Ocean's Thirteen 

Directed by Steven Soderbergh

Behold the meta-blockbuster: there’s barely a scene in Ocean’s Thirteen that Steven Soderbergh doesn’t jazz up with texture-emphasizing zooms and pans, superimpositions and split-screens, or color grading; almost merging the blockbuster and the experimental film (Dog Star Man meets Lifestyles of the Rich and Famous?), his offhand film-snob fun underscores the movie-star larking that is this heist series’ raison d’etre. As in a blockbuster, or avant-garde film, or lark (and Oceans Eleven and Twelve), the plot is busy and negligible: something about Clooney, Pitt, Damon, et al (their characters have names, but really now…) getting together to score big at desert rat Al Pacino’s new casino, in retribution for his violation of some Rat Pack code of hombre honor, but mostly a framework on which to hang digressions and star turns, suspending the audience in a state of rapt befuddlement. (Inevitably, with so much business to juggle, people are frozen out: Eddie Izzard’s “Guest Star” turn mostly consists of waiting around for something to do.)

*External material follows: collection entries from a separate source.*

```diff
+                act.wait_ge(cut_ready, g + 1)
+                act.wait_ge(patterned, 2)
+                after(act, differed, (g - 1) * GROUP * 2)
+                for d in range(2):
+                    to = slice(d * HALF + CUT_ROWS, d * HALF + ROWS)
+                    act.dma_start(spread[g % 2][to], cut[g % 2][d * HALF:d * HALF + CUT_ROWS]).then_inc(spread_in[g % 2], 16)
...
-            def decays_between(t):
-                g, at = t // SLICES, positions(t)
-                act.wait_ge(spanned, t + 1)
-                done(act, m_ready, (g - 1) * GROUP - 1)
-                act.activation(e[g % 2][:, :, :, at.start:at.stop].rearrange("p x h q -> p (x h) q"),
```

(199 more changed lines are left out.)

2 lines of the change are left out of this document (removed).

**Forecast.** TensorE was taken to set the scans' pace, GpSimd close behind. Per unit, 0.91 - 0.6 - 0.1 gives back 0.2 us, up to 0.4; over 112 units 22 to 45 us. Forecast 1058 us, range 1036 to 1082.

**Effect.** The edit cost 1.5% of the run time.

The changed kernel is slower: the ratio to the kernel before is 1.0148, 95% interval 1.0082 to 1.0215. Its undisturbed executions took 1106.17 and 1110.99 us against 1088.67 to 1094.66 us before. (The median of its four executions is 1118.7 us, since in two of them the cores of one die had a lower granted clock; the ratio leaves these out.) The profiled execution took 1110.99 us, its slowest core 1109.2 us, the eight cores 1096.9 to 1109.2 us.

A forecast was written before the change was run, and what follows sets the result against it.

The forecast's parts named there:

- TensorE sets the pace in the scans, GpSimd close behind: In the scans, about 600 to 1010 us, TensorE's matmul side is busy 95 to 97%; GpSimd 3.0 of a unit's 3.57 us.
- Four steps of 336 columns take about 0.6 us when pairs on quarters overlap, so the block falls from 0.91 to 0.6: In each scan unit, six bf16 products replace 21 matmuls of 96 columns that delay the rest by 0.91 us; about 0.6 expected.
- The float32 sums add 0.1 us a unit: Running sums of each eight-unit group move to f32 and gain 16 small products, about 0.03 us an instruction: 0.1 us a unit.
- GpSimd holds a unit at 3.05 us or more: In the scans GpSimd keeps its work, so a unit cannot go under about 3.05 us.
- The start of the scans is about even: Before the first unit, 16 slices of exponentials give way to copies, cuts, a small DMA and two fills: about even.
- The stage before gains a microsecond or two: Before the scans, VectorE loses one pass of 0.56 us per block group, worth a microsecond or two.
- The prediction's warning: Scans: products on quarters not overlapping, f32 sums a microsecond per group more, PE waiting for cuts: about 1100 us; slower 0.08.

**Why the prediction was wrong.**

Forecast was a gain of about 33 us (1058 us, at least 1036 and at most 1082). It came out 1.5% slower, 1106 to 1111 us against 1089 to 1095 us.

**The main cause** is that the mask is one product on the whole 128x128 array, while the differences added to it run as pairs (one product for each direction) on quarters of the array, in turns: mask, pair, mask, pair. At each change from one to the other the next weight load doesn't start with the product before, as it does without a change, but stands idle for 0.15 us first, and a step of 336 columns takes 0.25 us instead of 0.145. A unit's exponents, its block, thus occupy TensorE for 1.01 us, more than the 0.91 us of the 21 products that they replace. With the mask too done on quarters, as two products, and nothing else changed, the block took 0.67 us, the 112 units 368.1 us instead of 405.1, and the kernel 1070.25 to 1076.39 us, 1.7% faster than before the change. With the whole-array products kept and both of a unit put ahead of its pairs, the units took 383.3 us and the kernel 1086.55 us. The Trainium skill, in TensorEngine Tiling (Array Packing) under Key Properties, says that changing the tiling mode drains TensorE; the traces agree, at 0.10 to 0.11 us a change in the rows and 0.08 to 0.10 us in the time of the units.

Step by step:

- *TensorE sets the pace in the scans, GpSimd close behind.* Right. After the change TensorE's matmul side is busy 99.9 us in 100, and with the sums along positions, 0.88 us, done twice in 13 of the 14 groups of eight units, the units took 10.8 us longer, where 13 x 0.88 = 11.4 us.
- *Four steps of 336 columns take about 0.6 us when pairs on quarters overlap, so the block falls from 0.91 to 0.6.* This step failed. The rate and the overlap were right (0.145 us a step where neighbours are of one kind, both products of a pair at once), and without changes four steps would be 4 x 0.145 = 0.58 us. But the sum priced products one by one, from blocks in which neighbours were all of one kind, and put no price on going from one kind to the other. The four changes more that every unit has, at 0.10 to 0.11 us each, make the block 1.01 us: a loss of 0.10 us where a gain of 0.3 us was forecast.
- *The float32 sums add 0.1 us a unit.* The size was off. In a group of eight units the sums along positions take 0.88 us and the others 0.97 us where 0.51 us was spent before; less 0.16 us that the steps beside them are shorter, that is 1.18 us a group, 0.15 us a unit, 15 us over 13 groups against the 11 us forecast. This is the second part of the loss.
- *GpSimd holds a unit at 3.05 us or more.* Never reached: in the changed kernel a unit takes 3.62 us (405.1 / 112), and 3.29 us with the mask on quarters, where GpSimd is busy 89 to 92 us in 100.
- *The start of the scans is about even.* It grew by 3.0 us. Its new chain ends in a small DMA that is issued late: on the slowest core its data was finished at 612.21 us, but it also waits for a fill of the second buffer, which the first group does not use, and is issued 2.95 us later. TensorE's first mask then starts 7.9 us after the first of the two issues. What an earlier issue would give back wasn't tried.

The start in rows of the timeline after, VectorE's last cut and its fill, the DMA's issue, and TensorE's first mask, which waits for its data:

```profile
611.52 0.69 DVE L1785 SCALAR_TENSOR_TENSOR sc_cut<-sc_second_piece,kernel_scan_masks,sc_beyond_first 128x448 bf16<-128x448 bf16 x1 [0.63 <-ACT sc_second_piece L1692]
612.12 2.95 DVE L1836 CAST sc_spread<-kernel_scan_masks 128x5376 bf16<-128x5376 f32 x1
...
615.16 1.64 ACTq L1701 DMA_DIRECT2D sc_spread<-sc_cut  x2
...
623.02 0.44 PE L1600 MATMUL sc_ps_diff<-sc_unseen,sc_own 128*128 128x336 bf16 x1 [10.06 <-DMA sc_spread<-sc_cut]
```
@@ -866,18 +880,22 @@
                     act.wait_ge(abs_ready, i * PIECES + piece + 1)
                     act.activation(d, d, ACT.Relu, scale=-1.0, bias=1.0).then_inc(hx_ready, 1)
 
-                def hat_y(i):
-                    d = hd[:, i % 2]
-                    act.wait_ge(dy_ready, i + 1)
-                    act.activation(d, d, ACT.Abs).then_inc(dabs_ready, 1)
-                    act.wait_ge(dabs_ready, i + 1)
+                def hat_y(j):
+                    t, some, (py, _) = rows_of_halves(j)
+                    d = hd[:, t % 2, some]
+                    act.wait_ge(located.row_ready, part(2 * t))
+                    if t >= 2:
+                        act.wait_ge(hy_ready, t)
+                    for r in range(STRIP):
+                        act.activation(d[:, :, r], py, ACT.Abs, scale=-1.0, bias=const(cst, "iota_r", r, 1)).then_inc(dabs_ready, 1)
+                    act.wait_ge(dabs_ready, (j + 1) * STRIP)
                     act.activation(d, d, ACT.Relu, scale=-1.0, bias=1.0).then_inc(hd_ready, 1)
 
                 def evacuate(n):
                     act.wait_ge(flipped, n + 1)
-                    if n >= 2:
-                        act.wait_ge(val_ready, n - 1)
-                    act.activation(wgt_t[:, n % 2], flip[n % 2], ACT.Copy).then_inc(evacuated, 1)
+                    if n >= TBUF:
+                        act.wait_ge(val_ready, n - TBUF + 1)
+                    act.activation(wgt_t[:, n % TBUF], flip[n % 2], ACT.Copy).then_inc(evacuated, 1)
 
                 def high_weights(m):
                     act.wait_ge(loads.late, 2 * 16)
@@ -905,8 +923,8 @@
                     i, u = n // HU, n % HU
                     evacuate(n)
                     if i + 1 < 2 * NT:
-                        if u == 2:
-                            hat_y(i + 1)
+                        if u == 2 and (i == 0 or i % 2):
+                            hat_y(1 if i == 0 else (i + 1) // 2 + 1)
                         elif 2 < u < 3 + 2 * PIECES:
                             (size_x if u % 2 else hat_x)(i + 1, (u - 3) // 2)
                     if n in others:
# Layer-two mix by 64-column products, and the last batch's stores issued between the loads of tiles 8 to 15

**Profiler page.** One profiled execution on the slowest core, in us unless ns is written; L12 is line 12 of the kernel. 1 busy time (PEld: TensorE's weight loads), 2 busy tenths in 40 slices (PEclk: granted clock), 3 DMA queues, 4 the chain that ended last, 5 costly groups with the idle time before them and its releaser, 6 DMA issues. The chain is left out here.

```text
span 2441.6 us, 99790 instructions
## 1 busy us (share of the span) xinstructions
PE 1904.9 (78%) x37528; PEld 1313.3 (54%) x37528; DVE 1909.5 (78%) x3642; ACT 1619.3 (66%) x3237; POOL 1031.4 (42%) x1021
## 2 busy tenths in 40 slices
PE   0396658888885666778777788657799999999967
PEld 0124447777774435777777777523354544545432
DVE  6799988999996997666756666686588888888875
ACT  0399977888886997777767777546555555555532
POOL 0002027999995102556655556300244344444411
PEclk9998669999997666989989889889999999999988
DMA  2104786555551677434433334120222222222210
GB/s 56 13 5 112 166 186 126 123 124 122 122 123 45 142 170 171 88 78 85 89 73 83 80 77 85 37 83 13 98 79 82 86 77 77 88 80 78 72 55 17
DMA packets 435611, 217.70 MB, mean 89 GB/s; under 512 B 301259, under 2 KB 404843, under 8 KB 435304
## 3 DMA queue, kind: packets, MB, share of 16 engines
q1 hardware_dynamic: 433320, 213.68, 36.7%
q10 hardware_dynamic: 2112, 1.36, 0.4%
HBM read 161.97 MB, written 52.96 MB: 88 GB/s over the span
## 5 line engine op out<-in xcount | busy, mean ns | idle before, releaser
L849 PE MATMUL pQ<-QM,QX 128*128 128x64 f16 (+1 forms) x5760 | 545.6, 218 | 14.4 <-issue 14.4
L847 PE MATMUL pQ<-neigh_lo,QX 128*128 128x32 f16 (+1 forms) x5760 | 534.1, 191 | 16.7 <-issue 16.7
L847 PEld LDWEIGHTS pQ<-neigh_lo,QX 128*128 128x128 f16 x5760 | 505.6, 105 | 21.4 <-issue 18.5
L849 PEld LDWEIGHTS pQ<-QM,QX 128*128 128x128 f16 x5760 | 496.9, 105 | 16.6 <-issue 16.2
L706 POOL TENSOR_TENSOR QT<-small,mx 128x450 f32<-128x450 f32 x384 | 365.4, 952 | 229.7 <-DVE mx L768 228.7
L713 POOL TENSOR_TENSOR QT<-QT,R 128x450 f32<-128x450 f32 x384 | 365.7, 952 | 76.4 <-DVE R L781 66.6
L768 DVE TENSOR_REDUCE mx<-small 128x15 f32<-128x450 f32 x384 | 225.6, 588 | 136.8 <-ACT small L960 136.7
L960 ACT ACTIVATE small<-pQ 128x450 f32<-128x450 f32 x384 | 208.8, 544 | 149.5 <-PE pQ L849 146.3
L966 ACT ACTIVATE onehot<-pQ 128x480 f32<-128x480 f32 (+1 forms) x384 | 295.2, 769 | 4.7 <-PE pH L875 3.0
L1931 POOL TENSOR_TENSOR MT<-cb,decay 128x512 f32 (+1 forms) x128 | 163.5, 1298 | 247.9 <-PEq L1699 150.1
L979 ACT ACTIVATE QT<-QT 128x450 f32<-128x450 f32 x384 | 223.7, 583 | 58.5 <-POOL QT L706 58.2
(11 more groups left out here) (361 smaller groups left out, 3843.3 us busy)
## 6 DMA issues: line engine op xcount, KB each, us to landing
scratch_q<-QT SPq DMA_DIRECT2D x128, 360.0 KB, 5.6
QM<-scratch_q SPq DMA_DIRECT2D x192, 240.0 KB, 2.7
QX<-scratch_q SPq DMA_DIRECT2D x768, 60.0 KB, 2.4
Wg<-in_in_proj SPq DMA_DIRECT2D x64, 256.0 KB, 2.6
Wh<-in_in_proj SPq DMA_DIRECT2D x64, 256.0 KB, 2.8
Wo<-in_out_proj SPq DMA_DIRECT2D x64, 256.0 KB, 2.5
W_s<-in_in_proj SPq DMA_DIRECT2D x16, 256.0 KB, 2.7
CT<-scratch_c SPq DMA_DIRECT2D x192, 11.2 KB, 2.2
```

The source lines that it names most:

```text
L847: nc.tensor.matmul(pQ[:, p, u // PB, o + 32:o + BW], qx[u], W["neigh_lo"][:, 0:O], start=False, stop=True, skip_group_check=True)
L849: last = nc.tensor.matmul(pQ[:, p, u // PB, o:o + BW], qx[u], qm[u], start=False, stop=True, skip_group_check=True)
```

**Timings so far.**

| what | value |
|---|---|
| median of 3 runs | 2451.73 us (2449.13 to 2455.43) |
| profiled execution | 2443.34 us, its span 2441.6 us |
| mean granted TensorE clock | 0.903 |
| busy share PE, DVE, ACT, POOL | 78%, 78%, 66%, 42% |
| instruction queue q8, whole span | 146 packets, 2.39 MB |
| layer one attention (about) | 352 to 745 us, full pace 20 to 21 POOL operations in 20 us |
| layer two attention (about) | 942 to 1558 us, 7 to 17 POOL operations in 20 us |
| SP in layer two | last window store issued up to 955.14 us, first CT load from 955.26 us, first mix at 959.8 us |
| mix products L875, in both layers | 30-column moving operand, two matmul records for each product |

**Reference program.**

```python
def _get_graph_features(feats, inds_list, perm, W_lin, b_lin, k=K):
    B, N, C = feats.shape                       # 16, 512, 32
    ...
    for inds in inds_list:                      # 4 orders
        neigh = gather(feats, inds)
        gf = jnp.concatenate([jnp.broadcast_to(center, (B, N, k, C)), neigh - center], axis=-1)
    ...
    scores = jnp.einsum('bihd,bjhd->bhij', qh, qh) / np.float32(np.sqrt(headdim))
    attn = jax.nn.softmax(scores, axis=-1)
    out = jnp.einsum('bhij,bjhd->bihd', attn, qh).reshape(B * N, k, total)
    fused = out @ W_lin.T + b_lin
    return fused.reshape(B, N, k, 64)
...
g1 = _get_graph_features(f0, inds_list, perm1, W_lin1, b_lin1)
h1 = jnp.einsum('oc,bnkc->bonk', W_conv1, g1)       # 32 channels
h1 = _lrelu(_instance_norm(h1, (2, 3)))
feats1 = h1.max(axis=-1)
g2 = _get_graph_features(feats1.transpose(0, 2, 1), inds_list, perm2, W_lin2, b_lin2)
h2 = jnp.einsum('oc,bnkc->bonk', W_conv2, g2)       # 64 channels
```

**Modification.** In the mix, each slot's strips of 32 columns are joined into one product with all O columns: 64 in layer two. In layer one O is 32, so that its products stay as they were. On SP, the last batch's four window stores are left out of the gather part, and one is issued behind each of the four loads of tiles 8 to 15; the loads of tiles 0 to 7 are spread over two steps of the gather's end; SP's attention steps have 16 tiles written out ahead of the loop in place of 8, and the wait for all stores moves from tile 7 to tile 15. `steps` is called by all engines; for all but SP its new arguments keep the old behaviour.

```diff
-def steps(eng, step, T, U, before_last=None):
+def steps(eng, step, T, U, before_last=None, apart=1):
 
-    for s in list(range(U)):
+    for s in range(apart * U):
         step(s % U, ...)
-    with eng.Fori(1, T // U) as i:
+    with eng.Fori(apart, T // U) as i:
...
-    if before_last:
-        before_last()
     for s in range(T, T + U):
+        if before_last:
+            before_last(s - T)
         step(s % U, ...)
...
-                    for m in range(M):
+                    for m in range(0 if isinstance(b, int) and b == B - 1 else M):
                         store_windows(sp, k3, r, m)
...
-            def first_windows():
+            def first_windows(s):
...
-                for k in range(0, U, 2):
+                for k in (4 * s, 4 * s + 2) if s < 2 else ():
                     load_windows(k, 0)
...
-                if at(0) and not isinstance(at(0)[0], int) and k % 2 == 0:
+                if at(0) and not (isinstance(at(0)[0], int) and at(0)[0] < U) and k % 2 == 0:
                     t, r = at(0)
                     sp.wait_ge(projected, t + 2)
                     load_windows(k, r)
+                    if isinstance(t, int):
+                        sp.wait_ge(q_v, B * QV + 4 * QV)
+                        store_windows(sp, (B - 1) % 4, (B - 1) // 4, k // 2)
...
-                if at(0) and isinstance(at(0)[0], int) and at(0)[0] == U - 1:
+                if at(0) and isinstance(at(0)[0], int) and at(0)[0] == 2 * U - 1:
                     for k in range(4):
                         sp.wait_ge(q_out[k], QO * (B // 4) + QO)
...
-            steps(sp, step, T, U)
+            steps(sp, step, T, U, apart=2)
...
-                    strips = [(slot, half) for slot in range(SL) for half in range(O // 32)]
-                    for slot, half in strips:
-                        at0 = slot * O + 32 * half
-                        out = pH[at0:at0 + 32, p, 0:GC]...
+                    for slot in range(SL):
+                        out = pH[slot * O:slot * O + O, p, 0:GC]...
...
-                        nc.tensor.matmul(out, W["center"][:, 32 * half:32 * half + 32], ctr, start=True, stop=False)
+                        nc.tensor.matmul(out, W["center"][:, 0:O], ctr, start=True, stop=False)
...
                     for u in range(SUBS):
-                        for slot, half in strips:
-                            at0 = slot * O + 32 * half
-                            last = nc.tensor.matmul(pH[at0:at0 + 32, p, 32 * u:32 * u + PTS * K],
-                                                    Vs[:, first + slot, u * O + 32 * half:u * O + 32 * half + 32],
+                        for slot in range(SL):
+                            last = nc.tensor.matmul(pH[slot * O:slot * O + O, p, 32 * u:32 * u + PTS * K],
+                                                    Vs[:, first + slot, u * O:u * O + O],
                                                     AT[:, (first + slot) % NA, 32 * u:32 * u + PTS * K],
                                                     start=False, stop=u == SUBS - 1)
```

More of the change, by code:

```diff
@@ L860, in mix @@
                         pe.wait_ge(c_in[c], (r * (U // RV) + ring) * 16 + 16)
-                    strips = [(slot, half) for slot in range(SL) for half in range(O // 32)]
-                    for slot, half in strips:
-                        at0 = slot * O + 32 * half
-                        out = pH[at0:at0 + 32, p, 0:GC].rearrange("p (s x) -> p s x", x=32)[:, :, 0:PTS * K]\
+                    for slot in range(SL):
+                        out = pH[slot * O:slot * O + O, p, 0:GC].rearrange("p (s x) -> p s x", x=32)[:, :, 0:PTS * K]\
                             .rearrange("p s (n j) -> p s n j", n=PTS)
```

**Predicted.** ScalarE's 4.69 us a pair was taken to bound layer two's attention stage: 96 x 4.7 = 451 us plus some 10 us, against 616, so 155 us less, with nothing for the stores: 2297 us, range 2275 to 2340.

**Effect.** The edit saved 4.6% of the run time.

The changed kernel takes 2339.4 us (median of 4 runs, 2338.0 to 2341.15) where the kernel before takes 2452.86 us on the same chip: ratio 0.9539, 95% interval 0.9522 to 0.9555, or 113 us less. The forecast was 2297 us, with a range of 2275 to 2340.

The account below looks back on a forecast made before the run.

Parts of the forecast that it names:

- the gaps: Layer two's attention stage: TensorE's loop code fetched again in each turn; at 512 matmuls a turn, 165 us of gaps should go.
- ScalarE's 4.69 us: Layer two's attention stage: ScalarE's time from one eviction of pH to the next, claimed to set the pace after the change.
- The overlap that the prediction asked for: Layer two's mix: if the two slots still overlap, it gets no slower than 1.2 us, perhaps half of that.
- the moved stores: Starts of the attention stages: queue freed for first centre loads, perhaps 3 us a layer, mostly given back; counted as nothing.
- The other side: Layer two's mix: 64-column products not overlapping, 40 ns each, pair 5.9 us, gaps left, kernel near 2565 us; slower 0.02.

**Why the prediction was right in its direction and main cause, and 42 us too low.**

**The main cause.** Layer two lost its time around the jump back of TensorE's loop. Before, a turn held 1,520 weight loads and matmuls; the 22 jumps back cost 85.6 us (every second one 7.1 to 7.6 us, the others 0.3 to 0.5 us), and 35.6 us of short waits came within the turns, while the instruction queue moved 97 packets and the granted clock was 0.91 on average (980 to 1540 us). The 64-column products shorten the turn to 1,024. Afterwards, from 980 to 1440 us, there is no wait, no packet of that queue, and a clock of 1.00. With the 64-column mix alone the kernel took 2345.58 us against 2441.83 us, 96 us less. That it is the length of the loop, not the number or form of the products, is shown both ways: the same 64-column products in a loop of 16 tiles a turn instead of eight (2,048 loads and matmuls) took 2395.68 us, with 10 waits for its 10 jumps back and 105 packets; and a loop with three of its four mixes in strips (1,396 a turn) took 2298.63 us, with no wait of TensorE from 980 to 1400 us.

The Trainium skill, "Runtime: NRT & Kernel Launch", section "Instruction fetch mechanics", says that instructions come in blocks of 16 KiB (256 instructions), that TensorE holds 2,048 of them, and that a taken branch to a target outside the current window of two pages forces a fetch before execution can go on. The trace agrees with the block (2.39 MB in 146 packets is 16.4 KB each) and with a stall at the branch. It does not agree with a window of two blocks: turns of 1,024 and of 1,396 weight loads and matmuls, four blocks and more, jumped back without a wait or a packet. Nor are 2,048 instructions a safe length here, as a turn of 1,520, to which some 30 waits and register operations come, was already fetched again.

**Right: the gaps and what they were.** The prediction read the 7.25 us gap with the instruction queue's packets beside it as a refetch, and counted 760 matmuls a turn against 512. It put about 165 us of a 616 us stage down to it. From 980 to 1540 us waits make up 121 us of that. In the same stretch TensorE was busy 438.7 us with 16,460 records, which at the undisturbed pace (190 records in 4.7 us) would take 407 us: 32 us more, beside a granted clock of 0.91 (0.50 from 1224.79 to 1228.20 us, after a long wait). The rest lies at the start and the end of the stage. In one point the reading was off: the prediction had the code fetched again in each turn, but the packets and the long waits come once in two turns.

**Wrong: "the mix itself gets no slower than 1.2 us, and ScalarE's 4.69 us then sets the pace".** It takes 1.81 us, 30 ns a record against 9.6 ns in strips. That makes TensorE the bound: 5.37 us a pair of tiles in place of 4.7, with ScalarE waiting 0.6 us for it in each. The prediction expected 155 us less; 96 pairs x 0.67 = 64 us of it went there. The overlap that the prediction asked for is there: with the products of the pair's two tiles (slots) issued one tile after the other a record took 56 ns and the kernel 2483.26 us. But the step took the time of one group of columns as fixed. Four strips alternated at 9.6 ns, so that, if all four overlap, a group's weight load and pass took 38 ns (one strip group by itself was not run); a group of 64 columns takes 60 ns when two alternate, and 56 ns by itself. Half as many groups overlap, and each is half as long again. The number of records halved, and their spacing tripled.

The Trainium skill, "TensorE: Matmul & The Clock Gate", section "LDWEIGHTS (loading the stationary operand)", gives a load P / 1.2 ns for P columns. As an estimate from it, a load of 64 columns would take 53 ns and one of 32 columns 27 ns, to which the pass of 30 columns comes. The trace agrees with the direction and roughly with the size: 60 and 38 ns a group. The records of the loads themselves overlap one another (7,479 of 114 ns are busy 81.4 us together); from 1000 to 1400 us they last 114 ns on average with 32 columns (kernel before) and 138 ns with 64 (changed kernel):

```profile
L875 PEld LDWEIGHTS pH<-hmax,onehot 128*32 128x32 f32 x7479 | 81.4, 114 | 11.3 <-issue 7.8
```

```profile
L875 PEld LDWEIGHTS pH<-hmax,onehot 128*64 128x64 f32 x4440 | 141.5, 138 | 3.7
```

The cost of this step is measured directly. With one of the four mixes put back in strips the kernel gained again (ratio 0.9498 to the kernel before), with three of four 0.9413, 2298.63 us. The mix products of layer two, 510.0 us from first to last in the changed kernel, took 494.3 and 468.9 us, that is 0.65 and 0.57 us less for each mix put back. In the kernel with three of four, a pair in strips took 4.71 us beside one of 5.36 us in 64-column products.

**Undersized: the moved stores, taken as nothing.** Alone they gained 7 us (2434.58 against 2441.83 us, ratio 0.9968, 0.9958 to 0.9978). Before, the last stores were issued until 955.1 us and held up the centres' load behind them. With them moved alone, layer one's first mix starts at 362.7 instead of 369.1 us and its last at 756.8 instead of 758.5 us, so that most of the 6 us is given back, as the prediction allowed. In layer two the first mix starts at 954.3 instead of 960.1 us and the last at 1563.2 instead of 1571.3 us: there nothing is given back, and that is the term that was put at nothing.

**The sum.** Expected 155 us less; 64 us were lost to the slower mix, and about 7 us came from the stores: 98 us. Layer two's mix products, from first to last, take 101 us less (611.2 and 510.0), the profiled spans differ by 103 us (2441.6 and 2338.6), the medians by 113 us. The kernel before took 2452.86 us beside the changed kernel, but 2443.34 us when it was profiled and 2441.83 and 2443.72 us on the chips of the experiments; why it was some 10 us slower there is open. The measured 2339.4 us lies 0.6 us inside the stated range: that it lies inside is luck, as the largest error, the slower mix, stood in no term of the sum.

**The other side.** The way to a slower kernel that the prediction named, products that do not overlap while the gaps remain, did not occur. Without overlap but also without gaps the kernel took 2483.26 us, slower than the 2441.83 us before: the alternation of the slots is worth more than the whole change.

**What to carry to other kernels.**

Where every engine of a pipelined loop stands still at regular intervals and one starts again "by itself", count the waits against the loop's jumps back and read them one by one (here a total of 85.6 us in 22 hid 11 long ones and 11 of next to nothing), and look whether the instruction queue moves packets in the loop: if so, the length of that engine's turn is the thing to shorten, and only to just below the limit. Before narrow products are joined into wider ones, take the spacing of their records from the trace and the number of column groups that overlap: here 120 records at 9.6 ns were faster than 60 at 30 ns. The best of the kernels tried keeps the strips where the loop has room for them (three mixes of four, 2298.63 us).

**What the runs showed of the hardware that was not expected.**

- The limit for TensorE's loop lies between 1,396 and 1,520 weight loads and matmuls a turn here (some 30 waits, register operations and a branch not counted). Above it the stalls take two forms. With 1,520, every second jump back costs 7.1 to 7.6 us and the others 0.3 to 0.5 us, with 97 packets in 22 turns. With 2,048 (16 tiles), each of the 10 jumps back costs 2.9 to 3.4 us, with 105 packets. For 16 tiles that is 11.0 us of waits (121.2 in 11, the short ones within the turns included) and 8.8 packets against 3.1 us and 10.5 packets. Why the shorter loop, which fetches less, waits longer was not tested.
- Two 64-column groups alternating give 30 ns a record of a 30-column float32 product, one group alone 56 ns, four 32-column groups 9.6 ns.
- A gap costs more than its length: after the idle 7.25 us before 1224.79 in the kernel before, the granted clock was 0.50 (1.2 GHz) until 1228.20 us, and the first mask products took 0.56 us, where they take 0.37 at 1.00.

If smugness is the likely pitfall for a flimflam charmer built on quips, inside jokes, and sharkskin suits, it manifests itself here in a boys-club atmosphere occasionally veering into the ungallant. (Previous anchors Julia Roberts and Catherine Zeta-Jones are tossed-off absentees; as Pacino’s right-hand woman, Ellen Barkin does fine slapstick work in the service of a no-girls-allowed subplot.) Then again, the best gags in the film suggest a self-aware social conscience: the irony of a movie (and, by extension, lifestyle) as lavishly appointed as this advancing an altruistic agenda juices the absurdist spectacle of Ben Affleck’s brother and James Caan’s son fomenting a workers’ rebellion in a Mexican factory.